Information Content and Entropy of Finite Patterns from a Combinatorial Perspective
Zsolt Pocze
TL;DR
This work presents a unified combinatorial framework for the information content and entropy of finite patterns, extending beyond traditional Shannon information. It defines the information content I(A) as the minimum number of binary decisions needed to specify a pattern and connects it to Kolmogorov complexity, while anchoring the theory with edge cases such as constant, uniformly random, and ergodic Markov patterns. The paper derives explicit formulas for these edge cases, establishes general bounds and properties (normalization, subadditivity, reversibility, monotonicity, redundancy), and introduces practical estimation via Kolmogorov-based, compression-based, and alternative measures.

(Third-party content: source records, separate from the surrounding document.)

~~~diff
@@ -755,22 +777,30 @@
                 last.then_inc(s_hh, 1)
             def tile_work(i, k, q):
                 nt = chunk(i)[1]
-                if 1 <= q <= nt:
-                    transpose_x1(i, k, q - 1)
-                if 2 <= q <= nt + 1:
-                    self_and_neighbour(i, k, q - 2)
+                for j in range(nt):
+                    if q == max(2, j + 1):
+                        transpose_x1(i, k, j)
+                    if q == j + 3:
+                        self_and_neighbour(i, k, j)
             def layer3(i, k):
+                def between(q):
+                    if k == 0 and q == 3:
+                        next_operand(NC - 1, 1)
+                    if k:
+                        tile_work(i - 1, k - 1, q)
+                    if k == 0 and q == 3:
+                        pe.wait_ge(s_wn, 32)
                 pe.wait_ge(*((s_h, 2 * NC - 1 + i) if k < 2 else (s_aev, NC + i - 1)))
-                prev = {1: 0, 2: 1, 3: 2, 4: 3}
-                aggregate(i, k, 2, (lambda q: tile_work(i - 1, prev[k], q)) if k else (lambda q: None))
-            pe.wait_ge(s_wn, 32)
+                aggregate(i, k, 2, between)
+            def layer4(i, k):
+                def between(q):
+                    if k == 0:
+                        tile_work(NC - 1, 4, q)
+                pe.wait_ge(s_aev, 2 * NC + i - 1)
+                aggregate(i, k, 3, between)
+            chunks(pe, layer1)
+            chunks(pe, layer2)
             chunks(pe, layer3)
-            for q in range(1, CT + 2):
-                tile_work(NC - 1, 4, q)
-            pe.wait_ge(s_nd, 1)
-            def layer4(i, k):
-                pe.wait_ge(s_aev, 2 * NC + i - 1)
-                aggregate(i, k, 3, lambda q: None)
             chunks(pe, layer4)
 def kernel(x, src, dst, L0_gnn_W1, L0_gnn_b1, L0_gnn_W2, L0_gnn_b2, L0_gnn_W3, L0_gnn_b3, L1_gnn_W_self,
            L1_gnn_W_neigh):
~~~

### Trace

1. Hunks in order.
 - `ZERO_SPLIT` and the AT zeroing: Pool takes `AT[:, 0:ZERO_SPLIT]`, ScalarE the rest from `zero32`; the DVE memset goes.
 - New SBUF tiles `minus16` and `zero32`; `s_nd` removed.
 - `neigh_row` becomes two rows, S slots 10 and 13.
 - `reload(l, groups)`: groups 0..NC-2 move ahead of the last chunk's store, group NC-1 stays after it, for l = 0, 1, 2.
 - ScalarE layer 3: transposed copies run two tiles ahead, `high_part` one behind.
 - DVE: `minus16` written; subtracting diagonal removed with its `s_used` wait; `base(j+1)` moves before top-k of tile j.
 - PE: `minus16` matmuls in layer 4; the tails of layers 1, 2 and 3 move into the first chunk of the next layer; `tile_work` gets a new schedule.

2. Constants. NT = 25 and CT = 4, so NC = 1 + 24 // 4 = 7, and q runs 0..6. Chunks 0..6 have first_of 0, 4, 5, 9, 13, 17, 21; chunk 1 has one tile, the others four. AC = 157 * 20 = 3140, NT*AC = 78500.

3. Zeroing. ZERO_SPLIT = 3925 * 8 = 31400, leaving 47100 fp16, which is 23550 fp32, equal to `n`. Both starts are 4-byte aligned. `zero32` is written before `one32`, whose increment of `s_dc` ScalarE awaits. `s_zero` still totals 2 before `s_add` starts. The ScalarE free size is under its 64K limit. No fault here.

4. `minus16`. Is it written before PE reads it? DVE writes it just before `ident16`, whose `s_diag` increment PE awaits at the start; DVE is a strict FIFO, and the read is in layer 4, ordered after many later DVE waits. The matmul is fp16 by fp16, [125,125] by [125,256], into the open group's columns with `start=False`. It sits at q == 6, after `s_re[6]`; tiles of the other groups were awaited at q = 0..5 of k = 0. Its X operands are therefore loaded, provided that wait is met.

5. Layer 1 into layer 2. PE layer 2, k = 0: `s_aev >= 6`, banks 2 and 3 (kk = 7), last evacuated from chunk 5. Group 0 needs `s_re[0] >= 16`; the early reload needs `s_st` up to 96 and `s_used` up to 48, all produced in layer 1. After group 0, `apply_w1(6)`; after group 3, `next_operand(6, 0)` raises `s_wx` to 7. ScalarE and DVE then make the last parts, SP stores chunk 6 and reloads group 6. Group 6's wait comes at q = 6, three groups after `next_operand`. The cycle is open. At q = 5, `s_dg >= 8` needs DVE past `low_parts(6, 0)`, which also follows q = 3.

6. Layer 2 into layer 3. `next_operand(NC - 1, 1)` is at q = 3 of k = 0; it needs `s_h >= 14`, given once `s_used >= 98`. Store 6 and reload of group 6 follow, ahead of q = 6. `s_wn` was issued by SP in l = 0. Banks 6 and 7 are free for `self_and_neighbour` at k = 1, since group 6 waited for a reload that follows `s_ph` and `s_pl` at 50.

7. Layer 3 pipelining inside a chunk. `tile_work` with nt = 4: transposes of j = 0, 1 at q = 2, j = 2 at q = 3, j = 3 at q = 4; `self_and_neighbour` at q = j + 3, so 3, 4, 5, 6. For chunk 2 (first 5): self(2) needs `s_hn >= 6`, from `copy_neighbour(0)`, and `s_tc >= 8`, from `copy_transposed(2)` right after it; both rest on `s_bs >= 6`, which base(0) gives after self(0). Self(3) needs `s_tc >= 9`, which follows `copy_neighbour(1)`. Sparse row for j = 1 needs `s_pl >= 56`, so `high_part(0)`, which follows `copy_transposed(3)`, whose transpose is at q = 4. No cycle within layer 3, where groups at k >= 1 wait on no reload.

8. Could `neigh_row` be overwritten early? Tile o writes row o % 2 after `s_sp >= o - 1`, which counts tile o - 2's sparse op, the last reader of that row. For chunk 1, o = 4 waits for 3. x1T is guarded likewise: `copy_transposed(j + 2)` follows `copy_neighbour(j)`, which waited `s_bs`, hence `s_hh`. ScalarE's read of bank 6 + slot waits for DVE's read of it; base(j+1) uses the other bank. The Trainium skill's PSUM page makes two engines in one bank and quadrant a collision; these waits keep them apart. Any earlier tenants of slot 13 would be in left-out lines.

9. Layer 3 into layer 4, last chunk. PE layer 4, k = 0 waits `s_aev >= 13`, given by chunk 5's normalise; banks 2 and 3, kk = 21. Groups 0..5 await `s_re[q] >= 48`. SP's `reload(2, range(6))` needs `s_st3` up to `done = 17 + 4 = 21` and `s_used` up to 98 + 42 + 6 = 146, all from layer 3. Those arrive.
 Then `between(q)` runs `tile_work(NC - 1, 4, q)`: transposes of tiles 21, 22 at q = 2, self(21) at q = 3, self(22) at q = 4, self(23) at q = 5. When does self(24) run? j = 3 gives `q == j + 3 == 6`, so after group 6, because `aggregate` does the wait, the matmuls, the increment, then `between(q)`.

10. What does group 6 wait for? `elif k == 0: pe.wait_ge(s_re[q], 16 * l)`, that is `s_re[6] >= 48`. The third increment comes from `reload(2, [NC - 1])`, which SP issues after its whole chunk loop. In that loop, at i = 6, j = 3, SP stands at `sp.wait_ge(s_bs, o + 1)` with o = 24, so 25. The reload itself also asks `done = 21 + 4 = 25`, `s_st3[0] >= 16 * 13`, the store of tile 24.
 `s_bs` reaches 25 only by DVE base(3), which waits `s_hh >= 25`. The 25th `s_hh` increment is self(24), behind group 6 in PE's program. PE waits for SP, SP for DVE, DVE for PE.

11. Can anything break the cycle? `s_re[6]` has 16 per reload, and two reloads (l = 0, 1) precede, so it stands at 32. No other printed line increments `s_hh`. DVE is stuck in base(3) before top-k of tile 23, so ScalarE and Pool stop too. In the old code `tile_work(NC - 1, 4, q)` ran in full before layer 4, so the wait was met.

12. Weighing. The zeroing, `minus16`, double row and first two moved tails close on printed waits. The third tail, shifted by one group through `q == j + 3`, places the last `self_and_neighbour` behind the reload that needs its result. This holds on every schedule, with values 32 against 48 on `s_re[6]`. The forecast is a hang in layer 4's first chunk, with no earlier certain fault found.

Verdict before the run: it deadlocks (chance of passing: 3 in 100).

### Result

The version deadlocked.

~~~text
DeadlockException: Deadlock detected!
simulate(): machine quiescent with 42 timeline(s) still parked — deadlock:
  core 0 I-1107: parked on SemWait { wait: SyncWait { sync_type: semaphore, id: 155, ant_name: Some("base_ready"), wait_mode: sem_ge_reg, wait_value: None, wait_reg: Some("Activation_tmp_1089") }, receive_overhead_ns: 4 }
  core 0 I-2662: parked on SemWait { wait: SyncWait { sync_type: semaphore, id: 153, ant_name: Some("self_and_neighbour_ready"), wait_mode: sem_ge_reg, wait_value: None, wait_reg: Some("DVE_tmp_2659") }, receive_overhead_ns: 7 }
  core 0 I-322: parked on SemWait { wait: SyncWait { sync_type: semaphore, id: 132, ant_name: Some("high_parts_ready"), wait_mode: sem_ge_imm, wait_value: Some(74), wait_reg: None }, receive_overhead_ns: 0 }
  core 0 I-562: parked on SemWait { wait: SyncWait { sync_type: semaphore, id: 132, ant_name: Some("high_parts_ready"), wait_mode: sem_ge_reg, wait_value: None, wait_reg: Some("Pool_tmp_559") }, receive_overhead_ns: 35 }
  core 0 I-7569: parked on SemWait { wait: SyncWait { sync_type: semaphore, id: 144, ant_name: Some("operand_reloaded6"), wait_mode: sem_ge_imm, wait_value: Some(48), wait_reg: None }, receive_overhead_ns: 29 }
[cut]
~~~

Entropy is then defined as H_C(A)=I(A)/(n+1), bridging short-pattern behavior with asymptotic Shannon entropy for ergodic Markov sources, and enabling robust analysis of diverse data types, including short sequences. The framework supports combining multiple estimation methods to improve accuracy and provides a foundation for broader applications in information theory and data analysis.
Abstract
A unified combinatorial definition of the information content and entropy of different types of patterns, compatible with the traditional concepts of information and entropy, going beyond the limitations of Shannon information interpretable for ergodic Markov processes. We compare the information content of various finite patterns and derive general properties of information quantity from these comparisons. Using these properties, we define normalized information estimation methods based on compression algorithms and Kolmogorov complexity. From a combinatorial point of view, we redefine the concept of entropy in a way that is asymptotically compatible with traditional entropy.